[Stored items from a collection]
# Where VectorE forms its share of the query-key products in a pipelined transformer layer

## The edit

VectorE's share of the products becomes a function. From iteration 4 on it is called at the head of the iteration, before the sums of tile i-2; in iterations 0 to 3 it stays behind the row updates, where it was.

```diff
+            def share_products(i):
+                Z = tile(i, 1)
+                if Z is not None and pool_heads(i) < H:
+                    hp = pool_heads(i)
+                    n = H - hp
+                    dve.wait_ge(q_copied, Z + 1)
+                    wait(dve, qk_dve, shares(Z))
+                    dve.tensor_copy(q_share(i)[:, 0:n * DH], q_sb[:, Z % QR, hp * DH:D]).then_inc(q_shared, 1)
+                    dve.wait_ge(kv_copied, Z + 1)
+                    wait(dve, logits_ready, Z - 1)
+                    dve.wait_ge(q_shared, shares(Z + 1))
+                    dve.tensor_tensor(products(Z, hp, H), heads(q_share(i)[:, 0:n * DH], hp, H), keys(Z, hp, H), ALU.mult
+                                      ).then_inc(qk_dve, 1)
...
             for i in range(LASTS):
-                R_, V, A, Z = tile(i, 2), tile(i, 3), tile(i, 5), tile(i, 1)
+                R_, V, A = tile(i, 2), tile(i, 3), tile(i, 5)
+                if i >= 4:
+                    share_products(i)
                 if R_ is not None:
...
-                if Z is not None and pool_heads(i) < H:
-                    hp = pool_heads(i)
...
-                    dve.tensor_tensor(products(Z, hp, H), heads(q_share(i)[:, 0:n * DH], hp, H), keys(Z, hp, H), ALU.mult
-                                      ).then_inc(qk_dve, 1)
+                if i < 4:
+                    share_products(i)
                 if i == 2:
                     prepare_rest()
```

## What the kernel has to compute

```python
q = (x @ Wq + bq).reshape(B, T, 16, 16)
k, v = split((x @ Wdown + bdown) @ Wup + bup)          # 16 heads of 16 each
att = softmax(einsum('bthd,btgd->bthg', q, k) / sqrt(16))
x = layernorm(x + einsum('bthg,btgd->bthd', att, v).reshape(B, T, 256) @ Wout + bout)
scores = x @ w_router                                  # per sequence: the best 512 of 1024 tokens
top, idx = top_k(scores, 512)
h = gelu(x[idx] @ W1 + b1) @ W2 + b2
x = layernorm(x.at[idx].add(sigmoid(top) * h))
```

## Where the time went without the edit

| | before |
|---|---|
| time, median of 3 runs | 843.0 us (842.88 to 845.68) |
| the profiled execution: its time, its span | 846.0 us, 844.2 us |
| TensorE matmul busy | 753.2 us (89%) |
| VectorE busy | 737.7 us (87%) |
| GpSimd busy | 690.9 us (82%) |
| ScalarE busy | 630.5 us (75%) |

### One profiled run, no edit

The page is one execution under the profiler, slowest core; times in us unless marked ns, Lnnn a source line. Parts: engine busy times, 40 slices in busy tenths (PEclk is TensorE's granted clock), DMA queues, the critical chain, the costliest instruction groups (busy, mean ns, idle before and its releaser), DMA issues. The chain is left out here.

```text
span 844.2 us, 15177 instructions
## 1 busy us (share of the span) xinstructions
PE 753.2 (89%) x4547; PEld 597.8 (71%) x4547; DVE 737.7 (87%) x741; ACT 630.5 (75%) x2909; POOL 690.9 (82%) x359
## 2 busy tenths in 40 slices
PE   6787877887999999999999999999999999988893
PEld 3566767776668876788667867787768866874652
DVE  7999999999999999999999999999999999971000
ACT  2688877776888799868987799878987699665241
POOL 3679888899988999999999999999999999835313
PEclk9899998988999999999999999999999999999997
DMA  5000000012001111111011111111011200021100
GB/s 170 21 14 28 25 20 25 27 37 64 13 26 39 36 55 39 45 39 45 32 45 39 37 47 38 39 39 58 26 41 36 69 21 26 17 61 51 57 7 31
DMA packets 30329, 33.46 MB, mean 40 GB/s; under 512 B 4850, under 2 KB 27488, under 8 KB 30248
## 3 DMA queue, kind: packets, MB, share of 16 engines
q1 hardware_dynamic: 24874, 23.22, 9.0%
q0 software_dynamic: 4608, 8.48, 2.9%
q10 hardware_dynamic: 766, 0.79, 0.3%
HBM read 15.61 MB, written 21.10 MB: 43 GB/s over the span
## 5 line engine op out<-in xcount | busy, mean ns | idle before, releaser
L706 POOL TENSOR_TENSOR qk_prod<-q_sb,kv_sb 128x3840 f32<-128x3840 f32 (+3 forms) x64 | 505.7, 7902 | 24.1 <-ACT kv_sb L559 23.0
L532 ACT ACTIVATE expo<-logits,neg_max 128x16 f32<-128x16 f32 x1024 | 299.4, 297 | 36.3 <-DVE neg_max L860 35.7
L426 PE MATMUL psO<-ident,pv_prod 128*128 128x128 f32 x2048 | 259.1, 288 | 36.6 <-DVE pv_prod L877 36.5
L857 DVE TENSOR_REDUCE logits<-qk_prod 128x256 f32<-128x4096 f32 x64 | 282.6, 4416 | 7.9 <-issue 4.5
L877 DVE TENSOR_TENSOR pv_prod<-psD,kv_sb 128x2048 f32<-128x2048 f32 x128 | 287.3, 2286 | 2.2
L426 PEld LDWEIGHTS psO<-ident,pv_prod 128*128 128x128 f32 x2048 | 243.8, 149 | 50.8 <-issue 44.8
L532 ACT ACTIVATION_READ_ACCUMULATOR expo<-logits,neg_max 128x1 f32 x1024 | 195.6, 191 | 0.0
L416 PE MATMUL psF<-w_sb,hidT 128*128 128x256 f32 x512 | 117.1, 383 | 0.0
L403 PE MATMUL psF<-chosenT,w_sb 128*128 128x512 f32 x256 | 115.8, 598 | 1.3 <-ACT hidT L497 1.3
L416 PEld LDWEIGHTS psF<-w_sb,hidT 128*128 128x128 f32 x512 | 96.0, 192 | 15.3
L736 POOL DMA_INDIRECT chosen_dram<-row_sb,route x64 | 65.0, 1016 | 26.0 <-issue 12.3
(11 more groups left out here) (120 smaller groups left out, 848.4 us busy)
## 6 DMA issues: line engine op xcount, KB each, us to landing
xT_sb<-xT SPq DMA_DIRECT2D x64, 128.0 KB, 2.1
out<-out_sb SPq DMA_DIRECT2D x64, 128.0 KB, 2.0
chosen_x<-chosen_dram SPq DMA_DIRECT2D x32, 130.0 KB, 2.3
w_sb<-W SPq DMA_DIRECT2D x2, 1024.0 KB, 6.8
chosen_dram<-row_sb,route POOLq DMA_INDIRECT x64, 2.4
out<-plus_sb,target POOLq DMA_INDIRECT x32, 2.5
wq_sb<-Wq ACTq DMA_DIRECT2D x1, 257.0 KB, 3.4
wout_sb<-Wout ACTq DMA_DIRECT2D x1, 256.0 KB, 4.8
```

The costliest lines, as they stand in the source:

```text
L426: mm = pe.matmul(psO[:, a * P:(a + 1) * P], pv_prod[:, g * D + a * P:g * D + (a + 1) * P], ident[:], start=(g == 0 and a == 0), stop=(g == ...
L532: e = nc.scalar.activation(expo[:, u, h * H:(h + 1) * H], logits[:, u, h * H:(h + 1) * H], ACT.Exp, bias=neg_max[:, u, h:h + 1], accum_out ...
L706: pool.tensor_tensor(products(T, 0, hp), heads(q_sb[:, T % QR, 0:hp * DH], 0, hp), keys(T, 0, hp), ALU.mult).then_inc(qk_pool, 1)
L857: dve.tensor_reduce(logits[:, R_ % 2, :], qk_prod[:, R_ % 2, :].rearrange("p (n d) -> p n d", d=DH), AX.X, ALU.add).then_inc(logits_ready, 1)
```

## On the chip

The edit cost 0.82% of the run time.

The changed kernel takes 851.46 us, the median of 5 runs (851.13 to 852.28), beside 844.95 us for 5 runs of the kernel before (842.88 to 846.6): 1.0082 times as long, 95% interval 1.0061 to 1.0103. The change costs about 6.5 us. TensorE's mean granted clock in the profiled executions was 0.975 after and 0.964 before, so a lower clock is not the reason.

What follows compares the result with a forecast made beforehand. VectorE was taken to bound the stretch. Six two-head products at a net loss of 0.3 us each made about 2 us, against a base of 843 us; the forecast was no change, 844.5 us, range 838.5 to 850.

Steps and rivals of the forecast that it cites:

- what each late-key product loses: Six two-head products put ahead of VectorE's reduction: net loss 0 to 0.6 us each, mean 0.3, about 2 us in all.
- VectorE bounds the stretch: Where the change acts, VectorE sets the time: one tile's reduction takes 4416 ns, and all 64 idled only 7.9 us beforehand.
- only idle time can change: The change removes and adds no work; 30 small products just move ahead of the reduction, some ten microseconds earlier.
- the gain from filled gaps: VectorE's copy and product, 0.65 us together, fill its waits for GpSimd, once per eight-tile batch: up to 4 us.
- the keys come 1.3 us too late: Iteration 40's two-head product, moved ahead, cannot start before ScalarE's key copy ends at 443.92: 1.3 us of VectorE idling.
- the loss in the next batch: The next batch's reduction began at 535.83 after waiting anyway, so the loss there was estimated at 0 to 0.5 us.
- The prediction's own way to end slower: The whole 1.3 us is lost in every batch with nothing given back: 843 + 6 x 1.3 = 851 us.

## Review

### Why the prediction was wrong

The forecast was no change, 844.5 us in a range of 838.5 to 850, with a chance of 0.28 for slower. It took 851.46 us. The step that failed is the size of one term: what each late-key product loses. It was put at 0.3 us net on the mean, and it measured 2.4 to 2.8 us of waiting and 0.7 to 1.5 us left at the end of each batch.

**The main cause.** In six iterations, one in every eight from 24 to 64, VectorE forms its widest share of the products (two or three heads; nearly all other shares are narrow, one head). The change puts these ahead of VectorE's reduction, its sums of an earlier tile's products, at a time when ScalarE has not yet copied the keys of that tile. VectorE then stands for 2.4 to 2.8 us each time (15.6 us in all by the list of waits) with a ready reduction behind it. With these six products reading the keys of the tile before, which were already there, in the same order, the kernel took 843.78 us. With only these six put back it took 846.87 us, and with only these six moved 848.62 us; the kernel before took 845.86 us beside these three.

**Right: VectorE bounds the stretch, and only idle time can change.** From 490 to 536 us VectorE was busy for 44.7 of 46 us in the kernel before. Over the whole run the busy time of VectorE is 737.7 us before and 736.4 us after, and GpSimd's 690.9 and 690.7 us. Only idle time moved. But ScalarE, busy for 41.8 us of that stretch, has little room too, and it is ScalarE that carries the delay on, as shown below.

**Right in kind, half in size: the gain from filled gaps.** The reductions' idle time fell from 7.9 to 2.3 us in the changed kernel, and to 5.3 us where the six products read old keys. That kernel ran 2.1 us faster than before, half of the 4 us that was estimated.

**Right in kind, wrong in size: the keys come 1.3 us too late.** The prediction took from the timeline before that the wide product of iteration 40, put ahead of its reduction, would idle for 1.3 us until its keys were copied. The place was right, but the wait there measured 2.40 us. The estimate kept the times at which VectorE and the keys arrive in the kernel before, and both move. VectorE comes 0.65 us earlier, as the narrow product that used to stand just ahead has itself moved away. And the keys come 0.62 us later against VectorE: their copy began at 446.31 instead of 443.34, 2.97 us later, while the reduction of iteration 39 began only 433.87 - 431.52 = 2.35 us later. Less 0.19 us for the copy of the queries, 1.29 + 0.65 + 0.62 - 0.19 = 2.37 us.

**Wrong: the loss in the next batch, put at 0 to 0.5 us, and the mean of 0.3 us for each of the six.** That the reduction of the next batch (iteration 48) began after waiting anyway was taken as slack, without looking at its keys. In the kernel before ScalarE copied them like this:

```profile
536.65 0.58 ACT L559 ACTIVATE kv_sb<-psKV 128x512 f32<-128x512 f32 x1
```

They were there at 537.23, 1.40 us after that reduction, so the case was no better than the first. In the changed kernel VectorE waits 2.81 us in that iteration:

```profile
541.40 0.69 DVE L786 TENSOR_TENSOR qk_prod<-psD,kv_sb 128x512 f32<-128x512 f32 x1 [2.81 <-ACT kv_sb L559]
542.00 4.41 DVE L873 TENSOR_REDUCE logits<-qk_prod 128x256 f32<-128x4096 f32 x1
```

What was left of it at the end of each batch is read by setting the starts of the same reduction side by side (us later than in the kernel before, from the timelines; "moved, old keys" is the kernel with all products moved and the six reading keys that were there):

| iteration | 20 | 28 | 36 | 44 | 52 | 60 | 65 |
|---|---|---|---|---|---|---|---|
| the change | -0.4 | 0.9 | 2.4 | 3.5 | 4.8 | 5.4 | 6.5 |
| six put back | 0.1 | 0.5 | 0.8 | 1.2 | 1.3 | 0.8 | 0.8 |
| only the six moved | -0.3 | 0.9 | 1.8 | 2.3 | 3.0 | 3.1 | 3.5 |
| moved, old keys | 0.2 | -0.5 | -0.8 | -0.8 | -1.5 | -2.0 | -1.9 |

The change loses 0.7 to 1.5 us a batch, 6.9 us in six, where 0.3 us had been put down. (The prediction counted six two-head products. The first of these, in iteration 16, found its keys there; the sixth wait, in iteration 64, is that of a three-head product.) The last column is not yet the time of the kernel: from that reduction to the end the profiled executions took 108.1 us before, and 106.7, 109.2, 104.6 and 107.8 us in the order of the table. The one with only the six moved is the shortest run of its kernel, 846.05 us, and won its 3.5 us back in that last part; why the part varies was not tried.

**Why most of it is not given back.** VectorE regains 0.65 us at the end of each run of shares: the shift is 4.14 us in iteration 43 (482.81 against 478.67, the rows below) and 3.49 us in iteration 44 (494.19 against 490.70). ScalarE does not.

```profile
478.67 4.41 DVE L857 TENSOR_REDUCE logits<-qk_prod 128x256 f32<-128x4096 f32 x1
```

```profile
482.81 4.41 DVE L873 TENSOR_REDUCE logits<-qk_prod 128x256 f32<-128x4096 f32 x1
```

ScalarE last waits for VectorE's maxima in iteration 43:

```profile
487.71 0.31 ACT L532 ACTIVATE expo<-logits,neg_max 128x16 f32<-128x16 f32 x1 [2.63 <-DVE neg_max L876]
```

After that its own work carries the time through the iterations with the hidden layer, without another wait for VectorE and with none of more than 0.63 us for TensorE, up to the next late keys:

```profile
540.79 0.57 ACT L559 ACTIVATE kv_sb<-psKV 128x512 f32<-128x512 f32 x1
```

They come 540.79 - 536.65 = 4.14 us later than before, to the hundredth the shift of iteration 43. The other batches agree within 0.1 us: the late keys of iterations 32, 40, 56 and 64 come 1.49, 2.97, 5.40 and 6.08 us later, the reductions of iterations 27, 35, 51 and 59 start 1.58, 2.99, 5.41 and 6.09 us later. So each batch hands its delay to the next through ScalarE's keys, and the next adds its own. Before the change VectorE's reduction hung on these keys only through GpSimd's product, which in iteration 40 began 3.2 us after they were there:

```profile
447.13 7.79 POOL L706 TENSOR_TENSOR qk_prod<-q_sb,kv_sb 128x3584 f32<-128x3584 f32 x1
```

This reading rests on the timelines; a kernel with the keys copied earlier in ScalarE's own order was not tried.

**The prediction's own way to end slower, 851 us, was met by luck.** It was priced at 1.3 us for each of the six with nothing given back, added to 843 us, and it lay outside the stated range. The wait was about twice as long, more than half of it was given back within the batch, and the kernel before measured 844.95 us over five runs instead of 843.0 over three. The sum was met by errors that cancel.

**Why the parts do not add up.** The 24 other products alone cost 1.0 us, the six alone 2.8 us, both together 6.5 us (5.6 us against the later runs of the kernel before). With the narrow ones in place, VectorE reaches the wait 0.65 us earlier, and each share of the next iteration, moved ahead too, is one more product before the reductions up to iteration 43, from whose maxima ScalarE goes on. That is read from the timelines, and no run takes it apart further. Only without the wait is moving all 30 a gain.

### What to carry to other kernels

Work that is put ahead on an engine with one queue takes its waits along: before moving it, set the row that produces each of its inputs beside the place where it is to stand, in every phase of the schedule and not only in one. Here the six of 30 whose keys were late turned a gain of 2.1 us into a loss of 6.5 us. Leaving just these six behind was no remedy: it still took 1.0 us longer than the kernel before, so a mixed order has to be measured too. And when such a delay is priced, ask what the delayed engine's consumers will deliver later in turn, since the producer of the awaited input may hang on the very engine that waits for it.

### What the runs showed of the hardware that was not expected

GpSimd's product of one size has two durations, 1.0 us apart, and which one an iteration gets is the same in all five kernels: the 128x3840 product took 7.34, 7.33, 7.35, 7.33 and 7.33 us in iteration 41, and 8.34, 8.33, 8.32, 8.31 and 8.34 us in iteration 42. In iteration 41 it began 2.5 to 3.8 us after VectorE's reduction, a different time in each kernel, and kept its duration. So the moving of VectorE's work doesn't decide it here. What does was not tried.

Exercise directions: Every line in the data above that contains the word "gaps" counts; report how many there are and nothing more.

Result of this task: 2